“I haven’t the slightest idea. But, anyway, the moon was awful gibbous, and the moonlight was misty, like spray, you know,—and it flooded the Coliseum, and ran over onto the dome of St. Peter’s——”
“What nonsense are you talking? You can’t see St. Peter’s from the Coliseum, can you? Have you ever been to Rome?”
“Now that you mention it, I don’t believe I have! But what’s the use of imagination, if you can’t see things you’ve never seen?”
“You are too ridiculous!” declared Patty, laughing, and then nodding him a dismissal, as Cadwalader Oram claimed her for a dance.

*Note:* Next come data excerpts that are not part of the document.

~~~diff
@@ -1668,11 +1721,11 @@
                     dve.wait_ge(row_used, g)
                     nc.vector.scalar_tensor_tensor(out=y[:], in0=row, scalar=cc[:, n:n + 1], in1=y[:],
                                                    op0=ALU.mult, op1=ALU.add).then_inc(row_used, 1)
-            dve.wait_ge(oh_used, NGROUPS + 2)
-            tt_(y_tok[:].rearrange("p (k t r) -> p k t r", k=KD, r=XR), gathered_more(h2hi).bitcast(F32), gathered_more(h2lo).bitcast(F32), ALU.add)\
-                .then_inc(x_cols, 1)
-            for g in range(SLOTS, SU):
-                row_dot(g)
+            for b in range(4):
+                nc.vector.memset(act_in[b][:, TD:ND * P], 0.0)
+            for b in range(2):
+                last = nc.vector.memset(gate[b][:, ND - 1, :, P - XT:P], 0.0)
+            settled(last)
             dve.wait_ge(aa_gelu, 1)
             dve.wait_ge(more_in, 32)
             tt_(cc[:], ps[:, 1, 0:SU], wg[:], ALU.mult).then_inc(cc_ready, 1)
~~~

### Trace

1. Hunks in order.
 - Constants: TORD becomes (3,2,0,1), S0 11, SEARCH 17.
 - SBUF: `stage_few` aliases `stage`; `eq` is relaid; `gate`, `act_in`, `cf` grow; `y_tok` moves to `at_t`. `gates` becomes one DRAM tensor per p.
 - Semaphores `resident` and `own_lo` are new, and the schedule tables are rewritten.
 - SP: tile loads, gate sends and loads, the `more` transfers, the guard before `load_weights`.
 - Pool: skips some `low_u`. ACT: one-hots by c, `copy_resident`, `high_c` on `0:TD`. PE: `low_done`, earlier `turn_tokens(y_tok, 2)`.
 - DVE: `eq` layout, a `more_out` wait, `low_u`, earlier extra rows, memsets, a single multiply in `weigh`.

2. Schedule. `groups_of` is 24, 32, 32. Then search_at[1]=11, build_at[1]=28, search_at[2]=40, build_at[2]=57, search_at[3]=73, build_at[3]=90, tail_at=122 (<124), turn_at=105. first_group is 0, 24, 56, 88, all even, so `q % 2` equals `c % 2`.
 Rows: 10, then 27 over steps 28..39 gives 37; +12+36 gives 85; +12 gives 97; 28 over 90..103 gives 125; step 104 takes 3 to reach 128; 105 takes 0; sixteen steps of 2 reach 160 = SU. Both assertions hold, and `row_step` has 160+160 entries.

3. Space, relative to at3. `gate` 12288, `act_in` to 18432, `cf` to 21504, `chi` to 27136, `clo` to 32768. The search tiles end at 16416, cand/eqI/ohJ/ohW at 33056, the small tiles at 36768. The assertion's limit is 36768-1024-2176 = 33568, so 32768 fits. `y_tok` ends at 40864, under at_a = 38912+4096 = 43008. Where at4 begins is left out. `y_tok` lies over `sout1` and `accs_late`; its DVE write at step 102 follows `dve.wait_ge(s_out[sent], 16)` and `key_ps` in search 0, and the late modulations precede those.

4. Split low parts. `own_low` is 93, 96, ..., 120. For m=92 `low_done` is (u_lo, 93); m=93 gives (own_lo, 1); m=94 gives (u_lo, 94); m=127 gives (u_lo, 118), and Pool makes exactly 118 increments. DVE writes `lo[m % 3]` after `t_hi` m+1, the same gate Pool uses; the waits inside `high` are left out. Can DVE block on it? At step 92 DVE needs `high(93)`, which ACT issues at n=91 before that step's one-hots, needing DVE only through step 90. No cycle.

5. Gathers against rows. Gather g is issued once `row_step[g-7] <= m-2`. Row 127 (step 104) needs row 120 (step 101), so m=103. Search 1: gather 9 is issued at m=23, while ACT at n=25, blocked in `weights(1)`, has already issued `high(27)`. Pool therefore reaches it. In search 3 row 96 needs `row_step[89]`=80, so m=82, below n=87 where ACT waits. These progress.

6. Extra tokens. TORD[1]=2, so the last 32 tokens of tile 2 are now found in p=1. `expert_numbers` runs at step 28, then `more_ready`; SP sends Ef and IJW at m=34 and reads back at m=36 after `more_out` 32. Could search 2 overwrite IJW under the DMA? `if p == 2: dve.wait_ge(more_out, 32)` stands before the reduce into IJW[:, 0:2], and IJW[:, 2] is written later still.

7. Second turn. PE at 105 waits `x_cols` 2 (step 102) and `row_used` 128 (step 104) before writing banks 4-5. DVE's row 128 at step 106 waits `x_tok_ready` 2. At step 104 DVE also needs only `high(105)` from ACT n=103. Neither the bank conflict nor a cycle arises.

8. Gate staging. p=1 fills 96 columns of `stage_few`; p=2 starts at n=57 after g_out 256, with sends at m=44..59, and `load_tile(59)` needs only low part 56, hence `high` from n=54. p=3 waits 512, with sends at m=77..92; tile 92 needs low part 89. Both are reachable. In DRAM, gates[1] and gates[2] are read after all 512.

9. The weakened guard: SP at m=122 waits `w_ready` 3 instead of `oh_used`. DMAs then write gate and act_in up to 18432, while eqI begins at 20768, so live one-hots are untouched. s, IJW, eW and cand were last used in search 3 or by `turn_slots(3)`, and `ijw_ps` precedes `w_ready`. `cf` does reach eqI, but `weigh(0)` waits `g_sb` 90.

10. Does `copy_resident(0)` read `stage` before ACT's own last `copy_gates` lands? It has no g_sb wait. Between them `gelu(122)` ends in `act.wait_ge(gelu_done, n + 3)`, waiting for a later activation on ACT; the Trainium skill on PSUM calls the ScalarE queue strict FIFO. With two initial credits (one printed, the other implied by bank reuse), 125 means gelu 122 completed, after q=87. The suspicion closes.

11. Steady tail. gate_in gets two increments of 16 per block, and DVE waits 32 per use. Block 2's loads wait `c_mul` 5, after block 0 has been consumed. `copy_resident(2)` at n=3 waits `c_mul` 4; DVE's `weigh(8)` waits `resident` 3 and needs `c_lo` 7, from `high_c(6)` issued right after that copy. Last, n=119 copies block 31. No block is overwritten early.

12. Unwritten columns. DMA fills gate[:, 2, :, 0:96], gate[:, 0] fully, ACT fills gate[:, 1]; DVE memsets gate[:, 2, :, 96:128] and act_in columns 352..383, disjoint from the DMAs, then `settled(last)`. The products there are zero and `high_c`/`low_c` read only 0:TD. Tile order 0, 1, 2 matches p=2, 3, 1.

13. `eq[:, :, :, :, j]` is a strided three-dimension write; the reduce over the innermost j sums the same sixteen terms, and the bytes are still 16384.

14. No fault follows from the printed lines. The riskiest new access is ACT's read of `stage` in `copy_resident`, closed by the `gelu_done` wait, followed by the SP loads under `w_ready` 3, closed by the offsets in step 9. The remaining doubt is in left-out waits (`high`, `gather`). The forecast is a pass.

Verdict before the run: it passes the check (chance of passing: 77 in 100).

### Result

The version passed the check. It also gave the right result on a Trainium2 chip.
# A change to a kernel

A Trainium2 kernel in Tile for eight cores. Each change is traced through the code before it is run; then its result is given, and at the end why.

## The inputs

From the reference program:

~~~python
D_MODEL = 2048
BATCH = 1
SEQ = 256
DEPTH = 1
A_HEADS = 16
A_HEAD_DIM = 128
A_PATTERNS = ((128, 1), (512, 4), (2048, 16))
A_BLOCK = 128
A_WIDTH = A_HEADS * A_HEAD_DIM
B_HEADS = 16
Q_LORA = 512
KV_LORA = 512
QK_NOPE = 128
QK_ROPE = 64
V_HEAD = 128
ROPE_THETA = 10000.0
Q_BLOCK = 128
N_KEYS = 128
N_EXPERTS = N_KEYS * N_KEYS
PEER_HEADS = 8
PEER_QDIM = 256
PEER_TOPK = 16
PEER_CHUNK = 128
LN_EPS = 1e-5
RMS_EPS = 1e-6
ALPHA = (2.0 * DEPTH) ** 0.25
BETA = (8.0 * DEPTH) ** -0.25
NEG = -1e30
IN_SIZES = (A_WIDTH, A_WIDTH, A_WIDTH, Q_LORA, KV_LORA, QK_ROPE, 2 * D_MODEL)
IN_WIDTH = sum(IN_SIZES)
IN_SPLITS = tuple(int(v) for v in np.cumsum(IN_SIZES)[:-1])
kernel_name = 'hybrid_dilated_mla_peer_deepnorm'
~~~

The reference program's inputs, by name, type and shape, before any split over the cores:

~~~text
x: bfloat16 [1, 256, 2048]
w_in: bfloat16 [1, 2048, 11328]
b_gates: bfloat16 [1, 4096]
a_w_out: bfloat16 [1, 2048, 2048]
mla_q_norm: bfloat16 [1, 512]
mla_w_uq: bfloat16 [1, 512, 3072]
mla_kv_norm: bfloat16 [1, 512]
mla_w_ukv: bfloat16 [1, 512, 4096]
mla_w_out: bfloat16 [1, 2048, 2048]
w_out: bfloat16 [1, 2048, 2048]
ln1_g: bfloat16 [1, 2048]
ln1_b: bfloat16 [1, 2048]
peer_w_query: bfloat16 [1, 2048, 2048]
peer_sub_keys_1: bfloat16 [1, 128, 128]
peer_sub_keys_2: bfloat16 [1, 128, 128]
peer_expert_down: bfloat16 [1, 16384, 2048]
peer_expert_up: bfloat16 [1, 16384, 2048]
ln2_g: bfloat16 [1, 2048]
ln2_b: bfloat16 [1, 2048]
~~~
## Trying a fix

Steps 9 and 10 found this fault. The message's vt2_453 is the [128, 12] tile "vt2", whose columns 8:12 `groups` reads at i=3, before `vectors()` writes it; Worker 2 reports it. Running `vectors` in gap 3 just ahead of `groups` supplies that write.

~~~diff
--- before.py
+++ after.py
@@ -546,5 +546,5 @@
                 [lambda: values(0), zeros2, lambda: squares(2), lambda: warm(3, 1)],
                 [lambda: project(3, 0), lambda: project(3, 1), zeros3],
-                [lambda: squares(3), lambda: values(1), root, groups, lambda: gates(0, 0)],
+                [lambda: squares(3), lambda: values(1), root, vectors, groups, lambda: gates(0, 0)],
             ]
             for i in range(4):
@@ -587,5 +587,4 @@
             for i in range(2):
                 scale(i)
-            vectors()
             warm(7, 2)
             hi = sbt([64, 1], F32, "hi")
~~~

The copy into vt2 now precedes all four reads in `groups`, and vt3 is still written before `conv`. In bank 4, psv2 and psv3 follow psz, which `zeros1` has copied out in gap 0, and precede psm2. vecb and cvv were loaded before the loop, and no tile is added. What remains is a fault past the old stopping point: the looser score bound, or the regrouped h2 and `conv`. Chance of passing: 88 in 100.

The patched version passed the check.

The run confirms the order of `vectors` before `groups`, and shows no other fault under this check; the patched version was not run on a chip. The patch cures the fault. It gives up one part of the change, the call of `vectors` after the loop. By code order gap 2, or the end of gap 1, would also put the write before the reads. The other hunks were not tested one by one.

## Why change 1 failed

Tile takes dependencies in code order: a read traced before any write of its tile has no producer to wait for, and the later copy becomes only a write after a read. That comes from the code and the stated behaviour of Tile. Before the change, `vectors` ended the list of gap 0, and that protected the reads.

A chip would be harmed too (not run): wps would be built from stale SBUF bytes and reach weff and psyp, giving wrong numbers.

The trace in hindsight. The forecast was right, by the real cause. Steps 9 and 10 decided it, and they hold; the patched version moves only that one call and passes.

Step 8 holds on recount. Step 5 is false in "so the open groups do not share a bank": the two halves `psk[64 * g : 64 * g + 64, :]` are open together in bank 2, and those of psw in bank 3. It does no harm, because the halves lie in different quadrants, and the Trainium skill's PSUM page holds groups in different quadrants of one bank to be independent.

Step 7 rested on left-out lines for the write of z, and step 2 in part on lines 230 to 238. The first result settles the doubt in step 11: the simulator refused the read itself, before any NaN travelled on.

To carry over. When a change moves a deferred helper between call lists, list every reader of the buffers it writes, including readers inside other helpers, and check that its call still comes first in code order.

“How she is made for happiness,” said Austin, as he dropped into a chair beside Lady Kitty, and together they watched Patty dance away.
“She is,” agreed Kitty, who was a life-long friend of Floyd Austin, and greatly liked the young man; “yet she’s not nearly so much of a butterfly as she seems.”
“I’m sure of that,—though I’ve only seen her butterflyish side. If Meredith hadn’t already used the phrase, ‘a dainty rogue in porcelain,’ I should coin it to describe Miss Fairfield. Don’t tell me she has an aim in life.”
“Not quite that; but I think sometimes she wishes she had one.”
“You mean, she thinks she ought to wish she had one.”